Aren't these numbers for law profs roughly consistent with lawyers in general, especially the richer ones? I'd imagine the percentages aren't the same but that there's a rough correspondence. And why shouldn't lawyers give to Democrats when the GOP routinely uses anti-"trial lawyer" rhetoric?

Ann Althouse said...

For one thing, there are an awful lot of (rich) lawyers who absolutely do not call themselves "trial lawyers" and would be offended if you called them that.

Thers said...

So you agree with me, then? Sorry, but I don't understand your intent in your reply.

Thers said...

ziemer: I know. That's why I put "trial lawyers" in "quotation marks."

Earth Girl said...

thersites suggests comparing the law prof stats with lawyers. I'd be interested in comparing the law prof stats with other profs...say English or Sociology profs.

Abc said...

earth girl--

Why English or Sociology? I already looked at a study that measured the relative number of self-described conservatives and liberals on these faculties. It is not good. English was something like 40 to 1 (i.e. only about 2.5% were conservative).

Look here

Why not look at fields like Chemistry or Computer Science or Economics, where the numbers were much less lopsided (between 1.6 and 3 to 1... i.e. facutlies were between 25% and 40% conservative)?

I think that's the whole point. The more potential a field has for politicization, i.e. English, Poli Sci, Law, Sociology, etc., the more likely are there to be very very very low numbers of conservatives.

Wave Maker said...

That last quote is stupid. Shall we apply strict scrutiny to political ideology of professors now?

Simon said...

I don't accept quota admission as valid for ethnicity, and I certainly don't accept its validity for a politically-balanced faculty. It is, on the other hand, rather sad that more Republicans, conservatives and originalists do not seek to get onto the faculty. There seems to be something rather brute-force about demanding to change the judiciary, to root out judicial activism through nothing more than the appointment process, while doing little or nothing about the supply of raw material for the legal profession. As Scalia has noted, "you could fire a cannon loaded with grapeshot into the best law schools in the country - including Chicago - and not hit an originalist". That's not healthy, but it won't be fixed by faculty quotas.

sean said...

I'd be pretty confident, thersites, that the percentage of Republicans among high-priced corporate lawyers is much higher than 15%. Note that known Republicans like John Roberts don't seem to have any political problems at big corporate law firms, whereas Anne herself has noted that any sort of traditional flag-waving conservative would be a total pariah at a law school.

Unknown said...

Actually, only 5% of professors gave to Republicans. Only 30-ish gave at all, mind.

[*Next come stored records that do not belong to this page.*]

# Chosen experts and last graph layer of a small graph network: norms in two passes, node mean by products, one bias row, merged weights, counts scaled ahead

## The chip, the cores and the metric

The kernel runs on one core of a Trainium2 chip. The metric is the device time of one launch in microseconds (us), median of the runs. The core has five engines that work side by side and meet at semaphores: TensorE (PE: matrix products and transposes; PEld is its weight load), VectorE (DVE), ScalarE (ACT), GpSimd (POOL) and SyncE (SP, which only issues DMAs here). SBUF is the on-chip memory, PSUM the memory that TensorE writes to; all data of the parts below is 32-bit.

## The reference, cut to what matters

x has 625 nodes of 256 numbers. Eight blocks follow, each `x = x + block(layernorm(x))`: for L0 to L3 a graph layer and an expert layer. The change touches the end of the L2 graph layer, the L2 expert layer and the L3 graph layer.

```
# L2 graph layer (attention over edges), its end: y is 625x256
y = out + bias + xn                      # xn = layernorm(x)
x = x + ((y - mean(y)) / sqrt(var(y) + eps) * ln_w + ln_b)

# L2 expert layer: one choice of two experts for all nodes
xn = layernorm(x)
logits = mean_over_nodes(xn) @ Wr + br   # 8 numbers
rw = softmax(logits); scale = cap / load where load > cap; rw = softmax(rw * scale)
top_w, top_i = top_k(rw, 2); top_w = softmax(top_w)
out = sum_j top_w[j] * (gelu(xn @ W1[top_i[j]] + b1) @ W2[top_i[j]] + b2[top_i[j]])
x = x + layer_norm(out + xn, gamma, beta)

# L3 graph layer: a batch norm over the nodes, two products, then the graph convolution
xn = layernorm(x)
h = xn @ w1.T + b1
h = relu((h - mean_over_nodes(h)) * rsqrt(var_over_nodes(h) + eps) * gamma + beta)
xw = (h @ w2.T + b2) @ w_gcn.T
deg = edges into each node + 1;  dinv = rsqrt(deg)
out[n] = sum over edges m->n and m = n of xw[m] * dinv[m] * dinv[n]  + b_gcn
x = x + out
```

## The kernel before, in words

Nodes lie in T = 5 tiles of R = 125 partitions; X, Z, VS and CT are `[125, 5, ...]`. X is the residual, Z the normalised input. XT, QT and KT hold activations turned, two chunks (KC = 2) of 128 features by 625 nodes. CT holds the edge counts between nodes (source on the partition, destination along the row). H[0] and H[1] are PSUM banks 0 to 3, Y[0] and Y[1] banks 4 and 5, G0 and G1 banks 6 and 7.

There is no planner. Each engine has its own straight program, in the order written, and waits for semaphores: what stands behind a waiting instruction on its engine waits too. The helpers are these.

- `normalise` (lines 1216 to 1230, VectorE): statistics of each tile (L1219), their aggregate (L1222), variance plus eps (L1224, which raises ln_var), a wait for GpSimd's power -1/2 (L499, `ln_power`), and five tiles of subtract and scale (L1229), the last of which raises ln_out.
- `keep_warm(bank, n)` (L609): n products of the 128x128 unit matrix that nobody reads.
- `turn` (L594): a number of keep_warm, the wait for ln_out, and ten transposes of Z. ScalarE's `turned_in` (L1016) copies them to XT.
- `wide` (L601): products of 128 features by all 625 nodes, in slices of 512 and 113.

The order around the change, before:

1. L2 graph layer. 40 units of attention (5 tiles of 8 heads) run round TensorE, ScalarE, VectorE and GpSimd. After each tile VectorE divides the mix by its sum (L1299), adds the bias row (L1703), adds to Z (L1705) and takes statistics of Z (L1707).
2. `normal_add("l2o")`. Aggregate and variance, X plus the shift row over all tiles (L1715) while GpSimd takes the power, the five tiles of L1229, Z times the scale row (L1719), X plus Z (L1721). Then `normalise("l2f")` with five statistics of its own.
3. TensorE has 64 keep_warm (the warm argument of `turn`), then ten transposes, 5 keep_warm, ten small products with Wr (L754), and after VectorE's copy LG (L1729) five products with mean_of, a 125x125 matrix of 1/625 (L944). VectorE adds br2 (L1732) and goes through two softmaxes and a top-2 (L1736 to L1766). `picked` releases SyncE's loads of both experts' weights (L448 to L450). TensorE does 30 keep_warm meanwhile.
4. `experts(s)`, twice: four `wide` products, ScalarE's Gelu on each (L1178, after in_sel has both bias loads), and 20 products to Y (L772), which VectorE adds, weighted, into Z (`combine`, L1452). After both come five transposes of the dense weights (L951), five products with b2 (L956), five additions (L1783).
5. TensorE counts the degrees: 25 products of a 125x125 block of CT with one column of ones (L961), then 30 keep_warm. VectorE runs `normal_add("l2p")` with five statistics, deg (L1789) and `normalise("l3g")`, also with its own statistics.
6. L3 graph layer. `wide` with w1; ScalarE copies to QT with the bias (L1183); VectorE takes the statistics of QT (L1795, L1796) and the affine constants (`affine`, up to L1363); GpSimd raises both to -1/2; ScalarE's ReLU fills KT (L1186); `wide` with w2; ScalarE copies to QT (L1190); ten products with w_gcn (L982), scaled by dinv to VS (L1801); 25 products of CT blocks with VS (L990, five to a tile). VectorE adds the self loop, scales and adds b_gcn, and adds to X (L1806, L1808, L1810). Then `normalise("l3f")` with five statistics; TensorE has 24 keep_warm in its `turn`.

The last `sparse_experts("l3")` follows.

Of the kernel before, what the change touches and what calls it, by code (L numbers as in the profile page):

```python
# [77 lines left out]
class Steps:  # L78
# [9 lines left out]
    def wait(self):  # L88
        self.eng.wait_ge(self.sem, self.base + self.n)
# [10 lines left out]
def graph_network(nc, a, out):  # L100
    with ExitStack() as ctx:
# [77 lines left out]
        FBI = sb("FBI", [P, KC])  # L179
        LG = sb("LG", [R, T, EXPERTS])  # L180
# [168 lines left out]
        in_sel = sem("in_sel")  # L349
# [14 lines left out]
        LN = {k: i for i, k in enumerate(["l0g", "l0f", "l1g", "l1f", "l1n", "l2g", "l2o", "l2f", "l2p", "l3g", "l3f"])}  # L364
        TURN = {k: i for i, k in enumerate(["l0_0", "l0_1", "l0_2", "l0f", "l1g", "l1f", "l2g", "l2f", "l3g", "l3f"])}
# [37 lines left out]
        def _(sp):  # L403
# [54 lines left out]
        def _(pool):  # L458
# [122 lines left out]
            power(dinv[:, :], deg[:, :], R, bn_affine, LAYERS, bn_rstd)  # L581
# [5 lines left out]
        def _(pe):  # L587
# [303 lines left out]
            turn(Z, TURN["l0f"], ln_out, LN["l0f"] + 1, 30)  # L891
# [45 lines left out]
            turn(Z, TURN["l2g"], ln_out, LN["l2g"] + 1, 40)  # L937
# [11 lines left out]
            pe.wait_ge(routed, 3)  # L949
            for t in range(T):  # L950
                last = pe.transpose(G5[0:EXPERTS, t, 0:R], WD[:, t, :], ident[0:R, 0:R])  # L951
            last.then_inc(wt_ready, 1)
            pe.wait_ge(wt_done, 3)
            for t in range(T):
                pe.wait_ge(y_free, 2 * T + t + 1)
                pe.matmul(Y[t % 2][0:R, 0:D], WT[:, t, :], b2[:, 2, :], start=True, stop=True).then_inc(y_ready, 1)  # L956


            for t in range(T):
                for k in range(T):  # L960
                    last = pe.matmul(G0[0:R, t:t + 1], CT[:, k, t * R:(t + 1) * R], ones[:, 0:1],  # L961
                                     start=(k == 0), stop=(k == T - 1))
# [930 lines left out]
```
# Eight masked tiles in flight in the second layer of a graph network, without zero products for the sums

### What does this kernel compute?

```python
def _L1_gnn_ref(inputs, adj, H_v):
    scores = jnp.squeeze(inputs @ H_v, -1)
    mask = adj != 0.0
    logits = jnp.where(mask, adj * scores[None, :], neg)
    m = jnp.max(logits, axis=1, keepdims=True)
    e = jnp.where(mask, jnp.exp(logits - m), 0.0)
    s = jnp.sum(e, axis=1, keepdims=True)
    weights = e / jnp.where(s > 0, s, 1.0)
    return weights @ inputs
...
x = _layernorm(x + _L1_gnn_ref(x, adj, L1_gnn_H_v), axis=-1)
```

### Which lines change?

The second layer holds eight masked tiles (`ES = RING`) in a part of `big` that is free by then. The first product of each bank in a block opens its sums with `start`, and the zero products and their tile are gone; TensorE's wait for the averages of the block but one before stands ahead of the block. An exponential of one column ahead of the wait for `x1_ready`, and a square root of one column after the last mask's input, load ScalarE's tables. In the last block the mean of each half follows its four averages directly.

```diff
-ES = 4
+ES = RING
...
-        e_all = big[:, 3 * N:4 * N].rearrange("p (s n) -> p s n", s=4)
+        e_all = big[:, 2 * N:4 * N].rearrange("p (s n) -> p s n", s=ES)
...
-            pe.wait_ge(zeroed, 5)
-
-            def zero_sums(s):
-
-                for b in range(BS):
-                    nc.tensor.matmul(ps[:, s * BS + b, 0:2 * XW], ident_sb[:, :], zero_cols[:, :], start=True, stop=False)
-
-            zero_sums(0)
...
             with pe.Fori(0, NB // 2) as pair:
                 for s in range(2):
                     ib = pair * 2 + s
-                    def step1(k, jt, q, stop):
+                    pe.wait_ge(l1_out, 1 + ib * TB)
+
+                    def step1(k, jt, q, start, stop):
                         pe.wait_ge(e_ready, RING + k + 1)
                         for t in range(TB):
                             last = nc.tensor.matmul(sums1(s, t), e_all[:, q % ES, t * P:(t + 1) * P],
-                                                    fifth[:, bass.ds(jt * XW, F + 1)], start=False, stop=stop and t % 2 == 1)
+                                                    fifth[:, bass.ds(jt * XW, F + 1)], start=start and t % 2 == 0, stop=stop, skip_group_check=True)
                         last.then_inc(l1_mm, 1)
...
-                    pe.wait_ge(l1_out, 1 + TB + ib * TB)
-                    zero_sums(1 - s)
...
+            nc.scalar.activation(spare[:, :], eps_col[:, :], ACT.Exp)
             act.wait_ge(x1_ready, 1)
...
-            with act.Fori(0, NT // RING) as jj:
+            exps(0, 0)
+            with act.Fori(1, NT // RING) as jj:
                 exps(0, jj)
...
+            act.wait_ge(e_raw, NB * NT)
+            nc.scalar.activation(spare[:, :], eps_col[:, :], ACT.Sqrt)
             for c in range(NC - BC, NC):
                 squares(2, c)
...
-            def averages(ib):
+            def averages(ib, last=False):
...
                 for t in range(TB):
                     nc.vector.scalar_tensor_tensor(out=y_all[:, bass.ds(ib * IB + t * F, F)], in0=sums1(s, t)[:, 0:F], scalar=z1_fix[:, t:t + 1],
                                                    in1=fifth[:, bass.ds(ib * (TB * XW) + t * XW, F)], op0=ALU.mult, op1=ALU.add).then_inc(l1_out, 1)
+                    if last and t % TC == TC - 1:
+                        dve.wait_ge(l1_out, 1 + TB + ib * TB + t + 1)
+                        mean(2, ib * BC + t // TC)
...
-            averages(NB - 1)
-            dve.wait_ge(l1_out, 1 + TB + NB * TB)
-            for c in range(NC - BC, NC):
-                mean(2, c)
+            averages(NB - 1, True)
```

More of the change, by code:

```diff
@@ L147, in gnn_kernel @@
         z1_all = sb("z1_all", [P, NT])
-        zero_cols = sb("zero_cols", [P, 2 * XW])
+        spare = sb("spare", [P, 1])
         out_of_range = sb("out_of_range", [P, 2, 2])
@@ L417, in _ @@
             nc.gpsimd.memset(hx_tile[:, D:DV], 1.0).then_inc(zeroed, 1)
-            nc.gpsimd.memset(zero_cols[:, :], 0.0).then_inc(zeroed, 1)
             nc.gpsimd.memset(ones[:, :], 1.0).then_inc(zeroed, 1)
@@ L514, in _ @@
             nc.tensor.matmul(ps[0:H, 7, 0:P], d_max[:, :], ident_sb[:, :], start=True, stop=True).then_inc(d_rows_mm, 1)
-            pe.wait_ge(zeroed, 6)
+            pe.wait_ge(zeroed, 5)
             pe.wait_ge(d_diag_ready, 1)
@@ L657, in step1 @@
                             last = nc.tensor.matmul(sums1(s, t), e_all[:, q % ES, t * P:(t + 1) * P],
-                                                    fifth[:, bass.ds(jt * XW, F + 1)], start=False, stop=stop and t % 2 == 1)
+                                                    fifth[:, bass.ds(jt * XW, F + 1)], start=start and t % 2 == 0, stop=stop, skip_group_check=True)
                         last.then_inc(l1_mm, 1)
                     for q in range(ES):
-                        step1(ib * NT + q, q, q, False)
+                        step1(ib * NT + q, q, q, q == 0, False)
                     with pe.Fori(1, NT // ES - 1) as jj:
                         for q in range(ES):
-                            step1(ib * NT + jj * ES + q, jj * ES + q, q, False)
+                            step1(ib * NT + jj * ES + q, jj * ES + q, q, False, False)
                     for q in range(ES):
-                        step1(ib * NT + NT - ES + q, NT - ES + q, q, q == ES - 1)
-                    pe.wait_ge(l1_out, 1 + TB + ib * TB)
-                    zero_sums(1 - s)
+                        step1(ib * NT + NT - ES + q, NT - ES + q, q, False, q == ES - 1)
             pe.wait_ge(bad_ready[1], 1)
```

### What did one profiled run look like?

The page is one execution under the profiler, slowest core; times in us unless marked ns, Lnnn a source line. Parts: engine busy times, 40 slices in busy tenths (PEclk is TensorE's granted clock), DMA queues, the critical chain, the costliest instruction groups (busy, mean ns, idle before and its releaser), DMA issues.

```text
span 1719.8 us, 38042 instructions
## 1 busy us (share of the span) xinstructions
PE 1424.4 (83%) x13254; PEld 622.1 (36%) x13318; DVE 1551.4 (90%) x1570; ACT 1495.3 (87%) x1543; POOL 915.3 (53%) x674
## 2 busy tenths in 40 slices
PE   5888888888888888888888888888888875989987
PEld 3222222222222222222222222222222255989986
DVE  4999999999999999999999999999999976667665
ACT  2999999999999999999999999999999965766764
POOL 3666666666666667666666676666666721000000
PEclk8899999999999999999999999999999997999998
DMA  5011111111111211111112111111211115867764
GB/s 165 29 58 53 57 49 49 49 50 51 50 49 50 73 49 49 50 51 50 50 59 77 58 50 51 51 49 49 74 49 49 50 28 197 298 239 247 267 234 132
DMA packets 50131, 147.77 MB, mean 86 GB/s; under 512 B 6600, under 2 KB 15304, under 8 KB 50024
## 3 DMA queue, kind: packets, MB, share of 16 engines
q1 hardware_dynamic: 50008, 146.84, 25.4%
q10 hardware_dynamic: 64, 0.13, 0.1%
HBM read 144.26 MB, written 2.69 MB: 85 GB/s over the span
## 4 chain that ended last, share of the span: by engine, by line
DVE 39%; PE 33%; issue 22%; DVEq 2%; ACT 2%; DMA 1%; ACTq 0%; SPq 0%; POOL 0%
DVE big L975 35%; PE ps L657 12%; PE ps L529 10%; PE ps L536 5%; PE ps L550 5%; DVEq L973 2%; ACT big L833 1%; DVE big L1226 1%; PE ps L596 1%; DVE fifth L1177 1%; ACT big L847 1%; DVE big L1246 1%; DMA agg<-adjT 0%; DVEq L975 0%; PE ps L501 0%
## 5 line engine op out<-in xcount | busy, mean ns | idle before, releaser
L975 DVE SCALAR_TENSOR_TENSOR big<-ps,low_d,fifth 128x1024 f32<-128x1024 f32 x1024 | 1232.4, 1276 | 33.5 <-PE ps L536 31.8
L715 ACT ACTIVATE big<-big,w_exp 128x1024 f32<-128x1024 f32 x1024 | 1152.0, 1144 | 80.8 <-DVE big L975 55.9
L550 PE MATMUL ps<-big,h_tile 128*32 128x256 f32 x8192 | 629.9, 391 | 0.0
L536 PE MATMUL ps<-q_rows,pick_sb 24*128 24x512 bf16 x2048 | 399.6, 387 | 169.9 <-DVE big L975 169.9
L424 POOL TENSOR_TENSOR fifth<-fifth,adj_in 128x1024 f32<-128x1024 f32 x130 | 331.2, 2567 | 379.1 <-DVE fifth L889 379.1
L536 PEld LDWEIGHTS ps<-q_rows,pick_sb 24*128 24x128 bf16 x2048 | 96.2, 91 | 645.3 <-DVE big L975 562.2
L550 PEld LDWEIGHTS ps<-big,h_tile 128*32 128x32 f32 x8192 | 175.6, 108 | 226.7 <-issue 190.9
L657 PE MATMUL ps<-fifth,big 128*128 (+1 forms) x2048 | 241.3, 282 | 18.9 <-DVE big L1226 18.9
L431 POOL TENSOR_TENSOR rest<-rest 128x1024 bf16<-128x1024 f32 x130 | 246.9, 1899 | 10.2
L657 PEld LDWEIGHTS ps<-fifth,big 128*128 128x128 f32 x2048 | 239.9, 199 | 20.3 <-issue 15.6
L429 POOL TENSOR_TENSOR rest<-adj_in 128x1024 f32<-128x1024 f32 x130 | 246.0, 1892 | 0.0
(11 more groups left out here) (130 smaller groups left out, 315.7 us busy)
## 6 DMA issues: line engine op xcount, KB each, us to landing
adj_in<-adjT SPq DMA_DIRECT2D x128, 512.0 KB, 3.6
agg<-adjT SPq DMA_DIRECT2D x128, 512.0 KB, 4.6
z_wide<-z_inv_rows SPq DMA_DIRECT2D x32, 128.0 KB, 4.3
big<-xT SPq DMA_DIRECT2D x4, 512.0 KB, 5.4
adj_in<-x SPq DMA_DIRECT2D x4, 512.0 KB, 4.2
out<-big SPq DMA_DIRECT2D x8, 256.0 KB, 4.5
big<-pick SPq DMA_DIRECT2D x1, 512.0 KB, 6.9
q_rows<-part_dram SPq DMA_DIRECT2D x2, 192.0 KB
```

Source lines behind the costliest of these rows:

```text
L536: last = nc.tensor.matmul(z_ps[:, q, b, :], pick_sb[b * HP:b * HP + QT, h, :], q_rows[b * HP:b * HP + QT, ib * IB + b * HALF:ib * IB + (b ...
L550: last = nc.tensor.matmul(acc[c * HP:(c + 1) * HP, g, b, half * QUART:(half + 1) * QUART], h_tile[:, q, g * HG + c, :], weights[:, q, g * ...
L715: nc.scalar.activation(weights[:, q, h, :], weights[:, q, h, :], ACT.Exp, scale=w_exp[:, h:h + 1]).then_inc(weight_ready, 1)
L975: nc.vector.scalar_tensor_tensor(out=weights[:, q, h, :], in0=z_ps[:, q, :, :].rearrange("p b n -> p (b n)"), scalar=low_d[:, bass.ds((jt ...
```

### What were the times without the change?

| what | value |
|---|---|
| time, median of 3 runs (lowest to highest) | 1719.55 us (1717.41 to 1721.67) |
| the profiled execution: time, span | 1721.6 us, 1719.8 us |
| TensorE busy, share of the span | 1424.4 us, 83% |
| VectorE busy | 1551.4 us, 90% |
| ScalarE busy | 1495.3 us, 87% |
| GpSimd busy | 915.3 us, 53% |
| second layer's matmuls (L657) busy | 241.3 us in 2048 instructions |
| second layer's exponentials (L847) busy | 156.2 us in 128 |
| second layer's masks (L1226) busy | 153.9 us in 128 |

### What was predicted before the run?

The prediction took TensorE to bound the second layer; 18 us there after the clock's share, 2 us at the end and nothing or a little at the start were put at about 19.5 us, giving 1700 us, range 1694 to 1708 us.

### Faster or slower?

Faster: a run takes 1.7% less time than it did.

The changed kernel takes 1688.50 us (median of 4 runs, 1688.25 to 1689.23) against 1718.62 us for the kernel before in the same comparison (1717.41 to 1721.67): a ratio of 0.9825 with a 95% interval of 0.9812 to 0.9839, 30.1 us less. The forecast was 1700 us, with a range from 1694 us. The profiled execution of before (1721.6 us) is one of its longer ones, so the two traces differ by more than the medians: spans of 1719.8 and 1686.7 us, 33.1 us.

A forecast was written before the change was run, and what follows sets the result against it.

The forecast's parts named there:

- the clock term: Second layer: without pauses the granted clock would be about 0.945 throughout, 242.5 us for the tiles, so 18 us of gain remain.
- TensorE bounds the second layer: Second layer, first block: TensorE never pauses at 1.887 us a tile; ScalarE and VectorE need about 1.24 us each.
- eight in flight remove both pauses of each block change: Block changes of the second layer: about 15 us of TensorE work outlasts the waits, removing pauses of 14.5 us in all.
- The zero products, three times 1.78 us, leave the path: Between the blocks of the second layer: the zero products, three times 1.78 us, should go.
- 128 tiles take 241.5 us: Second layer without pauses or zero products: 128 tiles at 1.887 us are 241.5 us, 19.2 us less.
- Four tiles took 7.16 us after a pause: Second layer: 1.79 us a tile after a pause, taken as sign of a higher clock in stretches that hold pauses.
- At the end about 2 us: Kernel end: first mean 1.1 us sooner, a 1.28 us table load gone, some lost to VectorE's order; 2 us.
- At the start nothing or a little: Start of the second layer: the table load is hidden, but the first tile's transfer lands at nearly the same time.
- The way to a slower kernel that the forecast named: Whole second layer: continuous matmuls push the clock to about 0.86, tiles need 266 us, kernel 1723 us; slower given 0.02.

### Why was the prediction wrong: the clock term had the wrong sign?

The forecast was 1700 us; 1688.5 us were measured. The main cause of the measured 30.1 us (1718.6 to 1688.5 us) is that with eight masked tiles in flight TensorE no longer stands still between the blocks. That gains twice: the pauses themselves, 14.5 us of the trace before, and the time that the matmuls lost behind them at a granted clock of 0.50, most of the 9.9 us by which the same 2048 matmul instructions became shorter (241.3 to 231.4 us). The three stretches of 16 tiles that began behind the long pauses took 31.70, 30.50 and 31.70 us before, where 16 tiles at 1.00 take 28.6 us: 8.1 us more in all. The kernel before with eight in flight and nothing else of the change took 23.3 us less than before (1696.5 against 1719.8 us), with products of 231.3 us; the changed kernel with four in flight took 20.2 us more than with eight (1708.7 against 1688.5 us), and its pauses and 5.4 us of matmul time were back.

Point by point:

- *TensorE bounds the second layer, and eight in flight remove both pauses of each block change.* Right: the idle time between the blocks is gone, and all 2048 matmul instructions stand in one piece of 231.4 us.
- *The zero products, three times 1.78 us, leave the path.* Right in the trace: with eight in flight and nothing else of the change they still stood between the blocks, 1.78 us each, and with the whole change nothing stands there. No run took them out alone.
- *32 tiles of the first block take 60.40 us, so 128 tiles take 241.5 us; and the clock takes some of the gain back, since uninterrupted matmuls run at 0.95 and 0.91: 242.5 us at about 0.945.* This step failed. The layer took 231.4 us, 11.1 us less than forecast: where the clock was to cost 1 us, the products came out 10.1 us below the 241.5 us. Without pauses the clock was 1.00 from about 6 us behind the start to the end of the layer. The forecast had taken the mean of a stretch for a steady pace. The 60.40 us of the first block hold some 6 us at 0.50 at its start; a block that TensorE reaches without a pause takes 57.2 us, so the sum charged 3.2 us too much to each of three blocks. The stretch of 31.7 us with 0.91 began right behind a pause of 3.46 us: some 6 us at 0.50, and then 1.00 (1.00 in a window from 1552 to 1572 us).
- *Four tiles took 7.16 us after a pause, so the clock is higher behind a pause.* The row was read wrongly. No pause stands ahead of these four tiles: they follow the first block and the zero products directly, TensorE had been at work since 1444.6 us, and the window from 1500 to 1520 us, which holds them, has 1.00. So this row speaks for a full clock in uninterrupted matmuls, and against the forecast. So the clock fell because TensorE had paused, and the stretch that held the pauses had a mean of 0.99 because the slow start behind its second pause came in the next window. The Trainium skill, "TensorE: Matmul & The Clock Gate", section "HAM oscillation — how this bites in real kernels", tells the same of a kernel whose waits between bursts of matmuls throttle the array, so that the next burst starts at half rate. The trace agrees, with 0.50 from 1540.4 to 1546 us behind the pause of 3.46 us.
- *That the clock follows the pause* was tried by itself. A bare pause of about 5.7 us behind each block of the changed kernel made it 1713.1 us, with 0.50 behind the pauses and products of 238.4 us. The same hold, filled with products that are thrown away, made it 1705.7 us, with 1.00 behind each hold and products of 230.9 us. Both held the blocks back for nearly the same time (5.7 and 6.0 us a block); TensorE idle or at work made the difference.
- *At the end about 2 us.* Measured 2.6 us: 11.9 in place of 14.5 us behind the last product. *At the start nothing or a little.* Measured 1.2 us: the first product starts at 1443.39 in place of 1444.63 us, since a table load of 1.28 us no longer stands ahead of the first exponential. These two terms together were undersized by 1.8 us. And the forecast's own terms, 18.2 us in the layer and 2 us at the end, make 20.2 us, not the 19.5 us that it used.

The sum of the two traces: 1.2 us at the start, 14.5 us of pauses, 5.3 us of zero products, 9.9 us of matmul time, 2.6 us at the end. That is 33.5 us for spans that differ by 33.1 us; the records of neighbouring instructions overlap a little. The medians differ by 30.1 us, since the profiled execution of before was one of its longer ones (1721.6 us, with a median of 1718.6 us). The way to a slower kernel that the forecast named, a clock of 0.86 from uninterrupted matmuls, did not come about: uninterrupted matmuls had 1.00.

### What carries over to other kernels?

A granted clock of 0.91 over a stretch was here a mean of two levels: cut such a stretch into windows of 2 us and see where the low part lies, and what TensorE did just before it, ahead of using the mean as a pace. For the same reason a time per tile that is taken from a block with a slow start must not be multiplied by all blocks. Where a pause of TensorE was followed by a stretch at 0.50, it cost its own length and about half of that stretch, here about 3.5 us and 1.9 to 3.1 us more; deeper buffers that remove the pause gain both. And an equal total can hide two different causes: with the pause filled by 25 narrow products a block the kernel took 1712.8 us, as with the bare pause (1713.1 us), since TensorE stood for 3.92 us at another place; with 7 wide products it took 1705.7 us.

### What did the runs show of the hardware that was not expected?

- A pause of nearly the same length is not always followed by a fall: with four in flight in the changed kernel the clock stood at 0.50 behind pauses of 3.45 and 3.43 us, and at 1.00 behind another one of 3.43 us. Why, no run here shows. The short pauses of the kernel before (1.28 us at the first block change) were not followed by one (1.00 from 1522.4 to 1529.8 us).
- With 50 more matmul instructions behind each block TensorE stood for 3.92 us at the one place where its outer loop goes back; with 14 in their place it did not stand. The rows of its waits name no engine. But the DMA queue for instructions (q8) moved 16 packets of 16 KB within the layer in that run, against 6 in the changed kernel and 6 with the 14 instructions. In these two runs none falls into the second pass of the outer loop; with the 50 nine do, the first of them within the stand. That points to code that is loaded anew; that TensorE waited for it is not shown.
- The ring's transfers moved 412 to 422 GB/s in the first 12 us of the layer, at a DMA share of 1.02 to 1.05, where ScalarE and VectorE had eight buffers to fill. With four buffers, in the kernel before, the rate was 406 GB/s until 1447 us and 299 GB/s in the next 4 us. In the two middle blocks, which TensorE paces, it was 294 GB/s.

Which also masks exactly how big the disparity is, at least as can be measured from donation data. If, say, law profs were politically diverse but fairly unified on one set of issues (call it "schmabortion," although it could be anything), and one of the two major candidates had strong views on schmabortion in the opposite direction as the majority of law profs, what you would expect to find would be remaining diversity of opinion, but far less enthusiasm among that candidate's supporters. Which would be perfectly consistent with both a 50/50% split in voting, but a large disparity in giving.

That, of course, is not the case with law profs. But it's important to keep sight of the usefulness of these statistics.

mm said...

You might want to read what Leiter has to say.